━━━━━ DATA SECTION

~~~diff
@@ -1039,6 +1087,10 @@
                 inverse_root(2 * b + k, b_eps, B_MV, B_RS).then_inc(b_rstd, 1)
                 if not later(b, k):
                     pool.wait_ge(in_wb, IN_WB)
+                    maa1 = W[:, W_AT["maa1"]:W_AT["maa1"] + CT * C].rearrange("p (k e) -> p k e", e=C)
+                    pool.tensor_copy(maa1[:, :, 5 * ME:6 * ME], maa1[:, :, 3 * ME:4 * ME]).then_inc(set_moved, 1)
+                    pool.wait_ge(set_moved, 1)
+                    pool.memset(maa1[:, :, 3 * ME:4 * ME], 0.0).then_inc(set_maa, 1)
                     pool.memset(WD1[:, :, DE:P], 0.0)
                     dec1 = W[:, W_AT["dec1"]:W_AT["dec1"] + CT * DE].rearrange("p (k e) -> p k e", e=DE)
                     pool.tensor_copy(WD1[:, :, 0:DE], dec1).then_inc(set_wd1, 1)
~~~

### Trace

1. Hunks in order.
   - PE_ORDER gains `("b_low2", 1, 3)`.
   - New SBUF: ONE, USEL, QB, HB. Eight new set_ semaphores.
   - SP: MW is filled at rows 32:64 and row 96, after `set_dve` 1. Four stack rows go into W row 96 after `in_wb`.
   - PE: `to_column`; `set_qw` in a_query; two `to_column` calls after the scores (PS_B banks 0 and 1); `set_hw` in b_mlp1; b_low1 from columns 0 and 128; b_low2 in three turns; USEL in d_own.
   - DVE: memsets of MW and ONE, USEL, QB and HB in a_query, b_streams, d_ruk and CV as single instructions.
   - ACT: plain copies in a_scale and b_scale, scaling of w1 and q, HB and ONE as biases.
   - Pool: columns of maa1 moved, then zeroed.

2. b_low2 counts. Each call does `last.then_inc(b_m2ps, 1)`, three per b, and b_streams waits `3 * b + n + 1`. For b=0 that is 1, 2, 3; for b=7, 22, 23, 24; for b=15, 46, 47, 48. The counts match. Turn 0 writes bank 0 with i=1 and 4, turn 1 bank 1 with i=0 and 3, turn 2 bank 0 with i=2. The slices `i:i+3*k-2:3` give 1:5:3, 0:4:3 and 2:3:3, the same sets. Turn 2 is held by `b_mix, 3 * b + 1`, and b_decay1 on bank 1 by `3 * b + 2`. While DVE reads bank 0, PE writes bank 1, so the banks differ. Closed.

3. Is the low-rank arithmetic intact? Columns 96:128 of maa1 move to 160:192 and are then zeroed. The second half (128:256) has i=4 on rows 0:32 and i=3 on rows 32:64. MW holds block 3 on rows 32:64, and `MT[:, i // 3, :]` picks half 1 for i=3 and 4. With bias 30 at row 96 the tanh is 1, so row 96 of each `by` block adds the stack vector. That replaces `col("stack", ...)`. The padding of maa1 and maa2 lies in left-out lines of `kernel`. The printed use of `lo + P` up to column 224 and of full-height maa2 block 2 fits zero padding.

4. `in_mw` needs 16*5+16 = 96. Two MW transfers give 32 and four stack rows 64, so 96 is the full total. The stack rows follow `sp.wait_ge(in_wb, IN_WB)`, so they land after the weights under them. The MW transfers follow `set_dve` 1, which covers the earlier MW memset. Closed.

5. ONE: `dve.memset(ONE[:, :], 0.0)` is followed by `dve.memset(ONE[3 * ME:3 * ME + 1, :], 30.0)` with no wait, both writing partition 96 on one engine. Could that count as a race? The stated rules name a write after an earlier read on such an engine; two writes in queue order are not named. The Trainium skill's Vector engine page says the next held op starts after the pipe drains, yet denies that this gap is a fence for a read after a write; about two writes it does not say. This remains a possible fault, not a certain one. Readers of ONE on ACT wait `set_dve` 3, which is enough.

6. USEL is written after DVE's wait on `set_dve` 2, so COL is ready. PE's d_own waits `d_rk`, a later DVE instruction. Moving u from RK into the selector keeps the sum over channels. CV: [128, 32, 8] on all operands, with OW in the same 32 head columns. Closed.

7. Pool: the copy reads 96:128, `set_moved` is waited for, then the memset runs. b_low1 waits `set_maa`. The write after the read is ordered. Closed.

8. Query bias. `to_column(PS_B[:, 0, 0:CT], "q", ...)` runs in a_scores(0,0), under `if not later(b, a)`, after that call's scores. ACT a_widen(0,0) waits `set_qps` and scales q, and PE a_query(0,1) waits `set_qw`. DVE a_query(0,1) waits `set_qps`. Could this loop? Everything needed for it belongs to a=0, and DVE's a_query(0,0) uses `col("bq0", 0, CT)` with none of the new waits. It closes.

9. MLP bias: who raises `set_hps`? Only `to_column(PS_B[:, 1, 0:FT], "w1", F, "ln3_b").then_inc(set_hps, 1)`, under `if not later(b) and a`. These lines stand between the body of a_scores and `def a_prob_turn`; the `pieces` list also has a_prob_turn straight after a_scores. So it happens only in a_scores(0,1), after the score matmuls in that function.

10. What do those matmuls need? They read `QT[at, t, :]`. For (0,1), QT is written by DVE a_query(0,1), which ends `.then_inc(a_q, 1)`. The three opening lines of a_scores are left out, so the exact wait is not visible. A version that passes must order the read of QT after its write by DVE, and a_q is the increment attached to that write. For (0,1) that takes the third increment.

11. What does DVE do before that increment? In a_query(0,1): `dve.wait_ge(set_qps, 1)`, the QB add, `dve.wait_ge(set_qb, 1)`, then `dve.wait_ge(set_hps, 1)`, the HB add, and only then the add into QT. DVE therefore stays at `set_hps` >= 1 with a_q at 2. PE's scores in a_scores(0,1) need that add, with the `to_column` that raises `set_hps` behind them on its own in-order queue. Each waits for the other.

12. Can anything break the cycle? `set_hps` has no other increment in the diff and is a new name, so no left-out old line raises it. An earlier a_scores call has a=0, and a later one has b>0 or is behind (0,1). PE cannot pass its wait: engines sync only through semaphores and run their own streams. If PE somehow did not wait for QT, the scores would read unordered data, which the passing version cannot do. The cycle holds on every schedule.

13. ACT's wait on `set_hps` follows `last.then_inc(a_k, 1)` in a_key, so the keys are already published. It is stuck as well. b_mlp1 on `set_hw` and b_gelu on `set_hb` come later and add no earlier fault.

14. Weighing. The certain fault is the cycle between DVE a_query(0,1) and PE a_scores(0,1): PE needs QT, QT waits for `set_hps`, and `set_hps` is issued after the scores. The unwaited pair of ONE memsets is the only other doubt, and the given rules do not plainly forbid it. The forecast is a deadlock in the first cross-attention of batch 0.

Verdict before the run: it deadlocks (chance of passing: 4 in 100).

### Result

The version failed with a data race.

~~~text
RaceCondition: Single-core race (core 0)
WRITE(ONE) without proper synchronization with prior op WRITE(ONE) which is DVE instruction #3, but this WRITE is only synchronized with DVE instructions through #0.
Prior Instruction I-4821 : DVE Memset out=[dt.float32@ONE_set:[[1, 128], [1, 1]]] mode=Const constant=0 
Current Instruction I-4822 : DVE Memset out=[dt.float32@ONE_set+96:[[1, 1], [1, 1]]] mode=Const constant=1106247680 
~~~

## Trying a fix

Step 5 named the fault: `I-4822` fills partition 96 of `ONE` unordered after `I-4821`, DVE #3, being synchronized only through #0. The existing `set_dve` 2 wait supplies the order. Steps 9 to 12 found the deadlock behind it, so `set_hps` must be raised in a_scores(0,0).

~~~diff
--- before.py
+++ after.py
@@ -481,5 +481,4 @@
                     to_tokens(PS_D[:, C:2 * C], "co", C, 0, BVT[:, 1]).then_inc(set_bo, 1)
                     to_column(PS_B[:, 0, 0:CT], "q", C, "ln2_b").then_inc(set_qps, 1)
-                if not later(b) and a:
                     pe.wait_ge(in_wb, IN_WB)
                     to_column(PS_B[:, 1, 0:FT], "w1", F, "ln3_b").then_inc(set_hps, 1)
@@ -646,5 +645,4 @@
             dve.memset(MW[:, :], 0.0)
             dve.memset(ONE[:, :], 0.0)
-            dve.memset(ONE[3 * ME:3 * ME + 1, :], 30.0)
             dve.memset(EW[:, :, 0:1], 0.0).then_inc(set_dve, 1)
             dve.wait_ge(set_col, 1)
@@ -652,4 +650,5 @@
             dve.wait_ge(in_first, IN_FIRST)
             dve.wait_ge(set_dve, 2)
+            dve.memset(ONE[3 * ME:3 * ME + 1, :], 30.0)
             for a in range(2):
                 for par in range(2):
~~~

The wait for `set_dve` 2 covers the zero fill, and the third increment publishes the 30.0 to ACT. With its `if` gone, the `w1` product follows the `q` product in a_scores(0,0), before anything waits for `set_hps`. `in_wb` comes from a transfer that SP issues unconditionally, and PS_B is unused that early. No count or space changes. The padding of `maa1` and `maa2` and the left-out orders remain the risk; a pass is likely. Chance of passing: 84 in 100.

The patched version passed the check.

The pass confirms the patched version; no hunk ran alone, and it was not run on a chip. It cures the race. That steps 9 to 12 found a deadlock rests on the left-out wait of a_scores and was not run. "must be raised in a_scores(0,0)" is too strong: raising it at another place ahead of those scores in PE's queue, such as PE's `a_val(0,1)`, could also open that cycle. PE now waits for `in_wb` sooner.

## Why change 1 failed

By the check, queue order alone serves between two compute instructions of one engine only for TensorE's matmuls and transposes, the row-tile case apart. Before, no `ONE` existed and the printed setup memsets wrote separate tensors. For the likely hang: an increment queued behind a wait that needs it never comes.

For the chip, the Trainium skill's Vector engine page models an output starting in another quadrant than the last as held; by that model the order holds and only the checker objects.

━━━━━━━━━━

WHAT THE TASK REQUIRES:
Looking at the records above, how many lines contain "Const"? Only the number is needed.

TASK RESPONSE:
2